Saturday, February 13, 2021

"Likes," by Sarah Shun-Lien Bynum

“Likes” (Farrar, Straus and Giroux, 2020), by Sarah Shun-Lien Bynum, is a collection of very different short stories. Most of them are contemporary and take place in California, but one is the mythic fairy tale “The Young Wife’s Tale.” The stories focus on families, friendships, longings, love and romance, successes and failures. This author captures readers’ attention with her vivid, carefully etched prose and her gift of creating highly original yet relatable characters. My personal favorite is “Many a Little Makes,” a long (over 40 pages) exploration of the friendship of three girls that begins in childhood and continues for more than two decades. As readers may remember, women’s friendships are one of my favorite topics, and this story is insightful, realistic, and engaging. Another of my favorite stories is the title story, “Likes,” as in “likes” that one’s posts on Instagram or Facebook or other such social media sites are accorded.
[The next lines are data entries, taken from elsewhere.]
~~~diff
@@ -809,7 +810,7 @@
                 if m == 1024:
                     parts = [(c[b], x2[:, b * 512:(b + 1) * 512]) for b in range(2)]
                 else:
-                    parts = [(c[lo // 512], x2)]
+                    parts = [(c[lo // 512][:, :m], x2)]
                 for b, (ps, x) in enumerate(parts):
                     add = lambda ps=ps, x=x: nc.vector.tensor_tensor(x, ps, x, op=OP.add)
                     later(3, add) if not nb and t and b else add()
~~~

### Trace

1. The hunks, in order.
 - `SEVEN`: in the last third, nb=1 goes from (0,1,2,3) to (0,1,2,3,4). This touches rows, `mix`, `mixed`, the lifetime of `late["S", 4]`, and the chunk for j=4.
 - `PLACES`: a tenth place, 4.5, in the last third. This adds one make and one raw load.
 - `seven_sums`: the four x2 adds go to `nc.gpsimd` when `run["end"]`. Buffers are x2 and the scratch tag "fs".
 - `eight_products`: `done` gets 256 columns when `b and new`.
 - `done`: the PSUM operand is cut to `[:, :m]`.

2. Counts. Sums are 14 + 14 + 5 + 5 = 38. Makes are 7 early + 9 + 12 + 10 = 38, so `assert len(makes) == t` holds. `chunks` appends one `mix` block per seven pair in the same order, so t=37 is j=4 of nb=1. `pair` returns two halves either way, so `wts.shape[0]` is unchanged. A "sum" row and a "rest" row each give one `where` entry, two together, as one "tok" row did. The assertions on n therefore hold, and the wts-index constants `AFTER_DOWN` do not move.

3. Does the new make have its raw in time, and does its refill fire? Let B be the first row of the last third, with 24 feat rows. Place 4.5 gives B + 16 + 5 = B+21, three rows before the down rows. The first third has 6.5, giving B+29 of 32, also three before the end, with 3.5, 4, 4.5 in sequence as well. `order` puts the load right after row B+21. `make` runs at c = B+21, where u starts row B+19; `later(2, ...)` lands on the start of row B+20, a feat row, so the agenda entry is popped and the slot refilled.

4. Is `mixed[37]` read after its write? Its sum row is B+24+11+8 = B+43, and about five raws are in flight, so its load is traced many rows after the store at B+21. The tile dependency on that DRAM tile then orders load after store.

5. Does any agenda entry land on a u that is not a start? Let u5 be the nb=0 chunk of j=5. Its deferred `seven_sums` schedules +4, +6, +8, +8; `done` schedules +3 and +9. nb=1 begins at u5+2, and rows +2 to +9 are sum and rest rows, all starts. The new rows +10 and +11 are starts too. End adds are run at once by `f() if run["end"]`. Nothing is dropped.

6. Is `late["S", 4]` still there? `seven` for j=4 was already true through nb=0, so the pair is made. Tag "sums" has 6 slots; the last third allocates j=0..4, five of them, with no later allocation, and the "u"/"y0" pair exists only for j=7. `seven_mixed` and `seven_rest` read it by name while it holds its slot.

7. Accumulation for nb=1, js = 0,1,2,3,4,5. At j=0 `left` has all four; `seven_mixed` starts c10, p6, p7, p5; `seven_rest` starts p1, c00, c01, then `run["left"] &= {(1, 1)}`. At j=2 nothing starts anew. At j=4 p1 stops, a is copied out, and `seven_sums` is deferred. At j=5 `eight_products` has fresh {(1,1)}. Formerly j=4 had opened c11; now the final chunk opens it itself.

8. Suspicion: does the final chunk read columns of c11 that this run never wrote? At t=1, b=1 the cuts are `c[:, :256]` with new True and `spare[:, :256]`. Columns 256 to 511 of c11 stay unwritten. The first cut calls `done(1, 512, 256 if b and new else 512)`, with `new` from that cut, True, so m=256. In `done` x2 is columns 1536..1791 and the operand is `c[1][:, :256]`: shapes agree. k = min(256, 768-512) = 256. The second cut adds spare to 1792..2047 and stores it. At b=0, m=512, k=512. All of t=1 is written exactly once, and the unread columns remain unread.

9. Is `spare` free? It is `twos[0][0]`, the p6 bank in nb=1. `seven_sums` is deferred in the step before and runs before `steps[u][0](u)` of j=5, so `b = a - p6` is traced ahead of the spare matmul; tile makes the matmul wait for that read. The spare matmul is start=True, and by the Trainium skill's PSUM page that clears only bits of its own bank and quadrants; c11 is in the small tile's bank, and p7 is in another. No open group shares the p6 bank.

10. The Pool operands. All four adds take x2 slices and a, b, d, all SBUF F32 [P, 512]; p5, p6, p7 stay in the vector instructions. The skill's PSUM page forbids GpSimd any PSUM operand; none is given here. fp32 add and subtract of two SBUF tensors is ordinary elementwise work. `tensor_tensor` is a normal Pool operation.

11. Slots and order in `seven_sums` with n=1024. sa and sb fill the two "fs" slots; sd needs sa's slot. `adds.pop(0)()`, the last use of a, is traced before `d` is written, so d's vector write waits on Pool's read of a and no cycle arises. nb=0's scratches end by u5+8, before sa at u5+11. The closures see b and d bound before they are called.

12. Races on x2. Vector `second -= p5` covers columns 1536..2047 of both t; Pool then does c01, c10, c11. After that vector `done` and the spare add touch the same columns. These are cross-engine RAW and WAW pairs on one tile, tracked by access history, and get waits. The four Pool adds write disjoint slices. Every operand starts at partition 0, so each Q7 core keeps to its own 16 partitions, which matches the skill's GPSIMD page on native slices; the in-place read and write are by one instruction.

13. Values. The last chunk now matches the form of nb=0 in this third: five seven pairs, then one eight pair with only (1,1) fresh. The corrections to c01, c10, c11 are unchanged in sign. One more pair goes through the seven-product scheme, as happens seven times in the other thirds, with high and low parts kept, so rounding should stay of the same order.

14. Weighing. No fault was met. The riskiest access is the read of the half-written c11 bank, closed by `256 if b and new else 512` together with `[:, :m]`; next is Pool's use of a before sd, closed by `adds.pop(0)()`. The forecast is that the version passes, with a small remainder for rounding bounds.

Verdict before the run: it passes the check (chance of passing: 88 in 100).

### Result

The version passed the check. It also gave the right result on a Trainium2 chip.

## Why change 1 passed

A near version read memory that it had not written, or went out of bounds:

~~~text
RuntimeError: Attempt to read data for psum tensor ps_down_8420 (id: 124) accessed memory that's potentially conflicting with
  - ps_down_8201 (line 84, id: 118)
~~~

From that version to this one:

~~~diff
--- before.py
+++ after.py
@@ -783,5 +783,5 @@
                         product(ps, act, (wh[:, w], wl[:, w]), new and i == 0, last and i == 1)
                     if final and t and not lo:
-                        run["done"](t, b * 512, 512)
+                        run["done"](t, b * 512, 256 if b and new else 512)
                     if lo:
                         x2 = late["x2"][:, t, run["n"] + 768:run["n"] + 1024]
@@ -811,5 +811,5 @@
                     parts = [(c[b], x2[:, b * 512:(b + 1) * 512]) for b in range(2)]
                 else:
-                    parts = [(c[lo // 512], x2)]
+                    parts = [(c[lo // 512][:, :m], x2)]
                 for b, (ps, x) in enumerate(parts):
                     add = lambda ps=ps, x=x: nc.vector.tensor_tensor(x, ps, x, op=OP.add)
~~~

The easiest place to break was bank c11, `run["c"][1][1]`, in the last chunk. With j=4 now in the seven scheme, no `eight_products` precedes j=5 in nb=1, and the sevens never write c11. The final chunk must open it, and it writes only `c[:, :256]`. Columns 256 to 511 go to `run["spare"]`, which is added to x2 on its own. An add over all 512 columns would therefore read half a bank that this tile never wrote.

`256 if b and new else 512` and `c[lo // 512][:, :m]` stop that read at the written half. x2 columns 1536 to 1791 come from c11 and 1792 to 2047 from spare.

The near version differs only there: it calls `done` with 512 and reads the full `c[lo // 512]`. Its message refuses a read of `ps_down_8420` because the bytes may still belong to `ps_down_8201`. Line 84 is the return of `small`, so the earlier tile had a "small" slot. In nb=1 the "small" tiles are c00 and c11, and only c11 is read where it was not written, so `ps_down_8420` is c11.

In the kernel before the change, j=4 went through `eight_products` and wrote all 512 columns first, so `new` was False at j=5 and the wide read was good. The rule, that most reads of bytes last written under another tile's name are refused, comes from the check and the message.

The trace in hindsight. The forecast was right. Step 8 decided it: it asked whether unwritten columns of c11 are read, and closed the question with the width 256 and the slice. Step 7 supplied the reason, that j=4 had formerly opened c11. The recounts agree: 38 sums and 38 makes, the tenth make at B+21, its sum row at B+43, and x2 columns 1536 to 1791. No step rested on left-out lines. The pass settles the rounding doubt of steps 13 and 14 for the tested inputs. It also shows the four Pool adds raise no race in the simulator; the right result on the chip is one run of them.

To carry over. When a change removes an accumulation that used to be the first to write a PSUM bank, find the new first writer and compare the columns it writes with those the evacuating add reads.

This is a delicately told story of a barely teenage girl and her family, told by her father, who wants so much to understand and help her when she is sad, and when she doesn’t have many friends; yet he knows she will not appreciate it if he addresses these feelings head on. The story is full of love, and very touching. There is also an insightful and a bit heartbreaking story -- “Bedtime Story” -- about a marriage, one in which there have been problems, yet there is also so much love and history.